DEBUG must be off in production by default.
INFO is the default production level for most services.
ERROR must trigger an alert or ticket.
FATAL must page the on-call team.

2. Structured Log Format

All logs must be emitted as JSON with the following required fields:

Field	Type	Description	Example
`timestamp`	ISO 8601	Event time in UTC	`2026-06-27T14:30:00Z`
`level`	string	Log level	`INFO`
`service`	string	Service or application name	`payment-service`
`environment`	string	Environment	`production`
`message`	string	Human-readable summary	`Order 12345 completed`
`correlation_id`	string	Request trace ID	`abc-123-def`
`span_id`	string	OpenTelemetry span ID	`span-xyz-789`

Optional fields:

user_id: Identity of the user associated with the event.
tenant_id: Identifier for multi-tenant isolation.
duration_ms: Time taken to complete an operation.
error_code: Stable error code for programmatic handling.
source_file: File and line where the log was emitted.

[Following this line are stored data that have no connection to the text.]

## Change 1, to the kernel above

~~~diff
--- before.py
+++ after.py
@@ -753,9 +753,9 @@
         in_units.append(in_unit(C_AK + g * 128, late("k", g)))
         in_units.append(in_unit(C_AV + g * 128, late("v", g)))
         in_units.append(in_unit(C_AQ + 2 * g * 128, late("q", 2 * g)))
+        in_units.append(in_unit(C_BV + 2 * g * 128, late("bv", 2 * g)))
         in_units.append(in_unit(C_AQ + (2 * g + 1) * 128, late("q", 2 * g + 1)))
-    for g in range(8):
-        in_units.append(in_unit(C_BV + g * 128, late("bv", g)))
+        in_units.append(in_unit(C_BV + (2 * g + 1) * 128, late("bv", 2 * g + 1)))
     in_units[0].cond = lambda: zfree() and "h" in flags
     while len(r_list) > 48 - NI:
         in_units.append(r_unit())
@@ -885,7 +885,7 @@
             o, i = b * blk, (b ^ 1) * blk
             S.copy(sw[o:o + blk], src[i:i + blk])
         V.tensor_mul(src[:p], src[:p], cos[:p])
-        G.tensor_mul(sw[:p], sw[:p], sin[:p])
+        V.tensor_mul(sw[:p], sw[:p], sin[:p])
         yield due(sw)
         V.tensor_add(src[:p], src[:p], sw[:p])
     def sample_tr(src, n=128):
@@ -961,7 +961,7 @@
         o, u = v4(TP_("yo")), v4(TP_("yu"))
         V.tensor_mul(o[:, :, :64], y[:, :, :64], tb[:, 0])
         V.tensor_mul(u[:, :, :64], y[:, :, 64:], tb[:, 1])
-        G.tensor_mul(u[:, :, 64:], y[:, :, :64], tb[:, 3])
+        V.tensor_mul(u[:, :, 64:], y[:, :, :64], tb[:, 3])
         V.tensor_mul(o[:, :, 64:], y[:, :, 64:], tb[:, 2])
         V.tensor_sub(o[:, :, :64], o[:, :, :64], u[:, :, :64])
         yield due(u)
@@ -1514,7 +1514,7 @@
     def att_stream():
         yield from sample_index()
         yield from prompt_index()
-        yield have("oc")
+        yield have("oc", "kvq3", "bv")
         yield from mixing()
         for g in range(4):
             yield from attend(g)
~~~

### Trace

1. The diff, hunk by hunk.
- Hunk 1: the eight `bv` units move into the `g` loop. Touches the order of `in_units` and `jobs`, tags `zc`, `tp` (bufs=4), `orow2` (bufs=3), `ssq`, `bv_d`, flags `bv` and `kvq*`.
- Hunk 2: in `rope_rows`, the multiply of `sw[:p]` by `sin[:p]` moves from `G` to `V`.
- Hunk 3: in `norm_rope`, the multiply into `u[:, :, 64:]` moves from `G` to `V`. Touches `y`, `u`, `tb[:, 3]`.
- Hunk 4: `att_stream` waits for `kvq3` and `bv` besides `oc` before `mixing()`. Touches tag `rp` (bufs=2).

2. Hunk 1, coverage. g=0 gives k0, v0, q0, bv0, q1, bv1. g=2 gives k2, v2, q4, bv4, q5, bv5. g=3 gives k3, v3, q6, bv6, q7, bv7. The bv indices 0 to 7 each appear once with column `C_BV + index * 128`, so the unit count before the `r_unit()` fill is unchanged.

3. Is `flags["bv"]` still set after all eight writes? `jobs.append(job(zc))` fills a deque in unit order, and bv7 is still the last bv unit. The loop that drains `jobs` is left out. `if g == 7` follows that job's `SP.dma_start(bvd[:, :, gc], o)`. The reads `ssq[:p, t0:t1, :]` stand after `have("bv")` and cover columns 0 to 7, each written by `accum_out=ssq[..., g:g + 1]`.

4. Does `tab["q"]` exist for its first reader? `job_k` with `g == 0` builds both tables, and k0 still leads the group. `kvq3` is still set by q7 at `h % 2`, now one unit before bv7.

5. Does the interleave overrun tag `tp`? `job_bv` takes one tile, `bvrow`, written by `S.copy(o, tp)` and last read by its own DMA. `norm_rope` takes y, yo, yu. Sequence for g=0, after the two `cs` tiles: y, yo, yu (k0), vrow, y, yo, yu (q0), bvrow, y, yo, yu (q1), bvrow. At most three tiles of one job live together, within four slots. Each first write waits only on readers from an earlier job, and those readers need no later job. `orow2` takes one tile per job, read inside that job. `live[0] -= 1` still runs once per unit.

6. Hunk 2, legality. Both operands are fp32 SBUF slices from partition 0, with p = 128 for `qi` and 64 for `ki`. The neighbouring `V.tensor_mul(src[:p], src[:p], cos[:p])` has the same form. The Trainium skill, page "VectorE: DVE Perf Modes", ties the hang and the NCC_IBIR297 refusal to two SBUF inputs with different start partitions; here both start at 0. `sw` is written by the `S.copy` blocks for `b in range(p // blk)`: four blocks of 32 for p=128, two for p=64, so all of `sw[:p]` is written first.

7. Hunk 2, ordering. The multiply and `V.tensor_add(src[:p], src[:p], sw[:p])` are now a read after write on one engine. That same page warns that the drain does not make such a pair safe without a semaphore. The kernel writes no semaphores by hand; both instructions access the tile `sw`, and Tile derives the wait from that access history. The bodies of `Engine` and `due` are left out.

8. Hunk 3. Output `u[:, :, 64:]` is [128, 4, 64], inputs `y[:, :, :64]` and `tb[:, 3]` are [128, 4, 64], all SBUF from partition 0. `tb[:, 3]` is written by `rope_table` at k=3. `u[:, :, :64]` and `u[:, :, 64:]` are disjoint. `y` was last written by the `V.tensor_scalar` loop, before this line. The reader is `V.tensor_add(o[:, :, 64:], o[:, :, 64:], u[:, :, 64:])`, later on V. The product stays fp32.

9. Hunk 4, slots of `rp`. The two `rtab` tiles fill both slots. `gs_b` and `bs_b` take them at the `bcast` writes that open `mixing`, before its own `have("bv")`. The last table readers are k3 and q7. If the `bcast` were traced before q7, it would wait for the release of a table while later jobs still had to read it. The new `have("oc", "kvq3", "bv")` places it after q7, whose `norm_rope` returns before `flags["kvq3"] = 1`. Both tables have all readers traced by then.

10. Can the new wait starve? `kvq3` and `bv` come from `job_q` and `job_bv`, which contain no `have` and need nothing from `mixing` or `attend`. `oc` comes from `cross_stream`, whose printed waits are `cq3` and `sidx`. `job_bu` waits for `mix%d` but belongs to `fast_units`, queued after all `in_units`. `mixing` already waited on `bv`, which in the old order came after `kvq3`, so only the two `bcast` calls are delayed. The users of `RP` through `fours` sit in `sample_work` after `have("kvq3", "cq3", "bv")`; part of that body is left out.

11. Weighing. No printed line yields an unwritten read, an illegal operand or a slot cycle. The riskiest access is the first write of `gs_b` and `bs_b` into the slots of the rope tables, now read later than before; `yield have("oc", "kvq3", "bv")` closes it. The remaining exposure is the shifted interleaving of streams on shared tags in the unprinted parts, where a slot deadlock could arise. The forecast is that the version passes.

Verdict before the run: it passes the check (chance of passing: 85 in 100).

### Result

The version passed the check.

3. Required Event Categories

Category	Events to Log	Level
Authentication	Login, logout, failed login, MFA challenge	INFO / WARN
Authorization	Access denied, permission escalation	WARN
Data changes	Create, update, delete on sensitive records	INFO
Errors	Exceptions, external failures, retries	ERROR
Performance	Slow queries, high latency, timeouts	WARN
Security	Suspicious activity, rate limit hits, blocked requests	WARN
Operational	Startup, shutdown, configuration changes	INFO
Business	Order placed, payment received, workflow completed	INFO

4. Sensitive Data and Redaction

Data Type	Logged	Redaction
Passwords	Never	Redact or exclude
Credit card numbers	Never	Tokenize or exclude
API keys	Never	Redact or exclude
Personal names	With approval	Mask if not required
Email addresses	Allowed	Partial mask for non-admins
IP addresses	Allowed	Allowed for security logs
User IDs	Allowed	Allowed

Rules:

Never log secrets or credentials.
Use allowlists for personal data fields.
Redact or tokenize values before logging.
Encrypt logs if they contain sensitive data.

5. Retention and Sampling

Log Type	Retention	Sampling	Notes
Application logs	30 days	100%	Keep all for debugging
Security logs	1 year	100%	Compliance requirement
Audit logs	7 years	100%	Legal and regulatory
Debug logs	7 days	100%	Only when enabled
High-volume trace logs	14 days	1% or dynamic	Cost control

6. Log Aggregation and Transport

Requirement	Rule
Transport	Send logs to the central platform with backpressure handling.
Ordering	Use timestamps for ordering; tolerate minor clock skew.
Buffering	Buffer locally if the collector is unavailable.
Encoding	Use UTF-8 JSON.
Backups	Replicate critical logs to a secondary storage.
Alerting	Route ERROR and FATAL logs to the alerting system.

Explanation

Consistent logging transforms noisy text files into searchable, structured data. By defining levels, fields, and retention, teams can correlate events across services, investigate incidents faster, and meet compliance requirements. Structured logs also integrate with tracing and metrics to create a complete observability picture.

Variants

Cloud logging standards: Tailored for AWS CloudWatch, Azure Monitor, or Google Cloud Logging.
Container and Kubernetes logging: Covers sidecar log shippers, Fluentd, and pod log conventions.
Security-focused logging: Emphasizes audit events, integrity, and tamper detection.
Serverless logging: Addresses short-lived functions, cold starts, and centralized log collection.
Mobile or client logging: Focuses on privacy, batching, and offline buffering.

Best Practices

Use a single structured format across all services.
Include a correlation ID in every request to enable distributed tracing.
Log outcomes at business boundaries, not every internal step.
Keep log messages concise and add context as structured fields.
Avoid logging sensitive data by default.
Use log levels consistently so alerts are meaningful.
Review retention policies against cost and compliance needs.
Test log parsing and alerting rules as part of deployments.

Common Mistakes

Logging everything at INFO, making it hard to spot real issues.
Writing logs as plain text that cannot be parsed automatically.
Omitting timestamps or using inconsistent formats.
Including passwords or tokens in logs.
Not including enough context to reproduce a failure.
Keeping logs forever and increasing storage costs unnecessarily.
Not correlating logs across services during an incident.

FAQs

Should we log in production at DEBUG level?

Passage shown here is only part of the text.